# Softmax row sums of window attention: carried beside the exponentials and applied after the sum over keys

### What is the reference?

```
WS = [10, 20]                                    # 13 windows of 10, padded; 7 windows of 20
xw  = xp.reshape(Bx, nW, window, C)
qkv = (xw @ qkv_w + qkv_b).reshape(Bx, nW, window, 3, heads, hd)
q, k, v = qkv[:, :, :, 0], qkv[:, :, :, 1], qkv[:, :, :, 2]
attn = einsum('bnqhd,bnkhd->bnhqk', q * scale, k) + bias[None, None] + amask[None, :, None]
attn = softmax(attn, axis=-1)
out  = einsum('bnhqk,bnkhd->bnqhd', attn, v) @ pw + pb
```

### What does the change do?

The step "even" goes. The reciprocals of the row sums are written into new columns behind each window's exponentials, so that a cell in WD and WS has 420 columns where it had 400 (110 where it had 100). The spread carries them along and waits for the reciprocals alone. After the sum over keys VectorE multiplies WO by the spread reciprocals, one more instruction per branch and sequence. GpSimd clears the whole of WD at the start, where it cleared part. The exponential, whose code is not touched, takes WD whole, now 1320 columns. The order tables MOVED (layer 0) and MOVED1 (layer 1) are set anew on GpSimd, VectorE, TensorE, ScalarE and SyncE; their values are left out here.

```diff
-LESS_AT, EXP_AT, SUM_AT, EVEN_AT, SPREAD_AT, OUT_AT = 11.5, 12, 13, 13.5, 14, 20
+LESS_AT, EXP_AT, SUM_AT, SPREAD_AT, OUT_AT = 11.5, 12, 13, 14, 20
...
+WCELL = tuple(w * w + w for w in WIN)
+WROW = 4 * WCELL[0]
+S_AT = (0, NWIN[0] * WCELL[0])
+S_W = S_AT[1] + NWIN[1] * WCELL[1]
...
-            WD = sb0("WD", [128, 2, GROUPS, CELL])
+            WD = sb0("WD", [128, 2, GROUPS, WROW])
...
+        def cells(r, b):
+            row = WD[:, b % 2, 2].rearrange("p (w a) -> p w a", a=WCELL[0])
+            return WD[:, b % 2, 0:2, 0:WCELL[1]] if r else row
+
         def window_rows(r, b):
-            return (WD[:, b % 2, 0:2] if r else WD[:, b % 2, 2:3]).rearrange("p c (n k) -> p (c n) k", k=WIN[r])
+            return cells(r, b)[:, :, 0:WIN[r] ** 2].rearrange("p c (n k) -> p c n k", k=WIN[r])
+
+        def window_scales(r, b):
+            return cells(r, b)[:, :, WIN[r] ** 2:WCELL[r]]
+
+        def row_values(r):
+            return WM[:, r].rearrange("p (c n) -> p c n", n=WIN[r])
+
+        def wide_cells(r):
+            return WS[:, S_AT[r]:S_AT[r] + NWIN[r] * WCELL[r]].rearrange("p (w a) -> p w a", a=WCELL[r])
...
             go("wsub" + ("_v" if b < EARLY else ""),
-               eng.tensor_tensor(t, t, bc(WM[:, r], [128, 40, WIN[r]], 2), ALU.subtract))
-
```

+ + + + + + +

**WHAT THE TASK REQUIRES:** Read through the data and copy every line where "WROW" shows up.

**ANSWER SPACE:**
+WROW = 4 * WCELL[0]
+            WD = sb0("WD", [128, 2, GROUPS, WROW])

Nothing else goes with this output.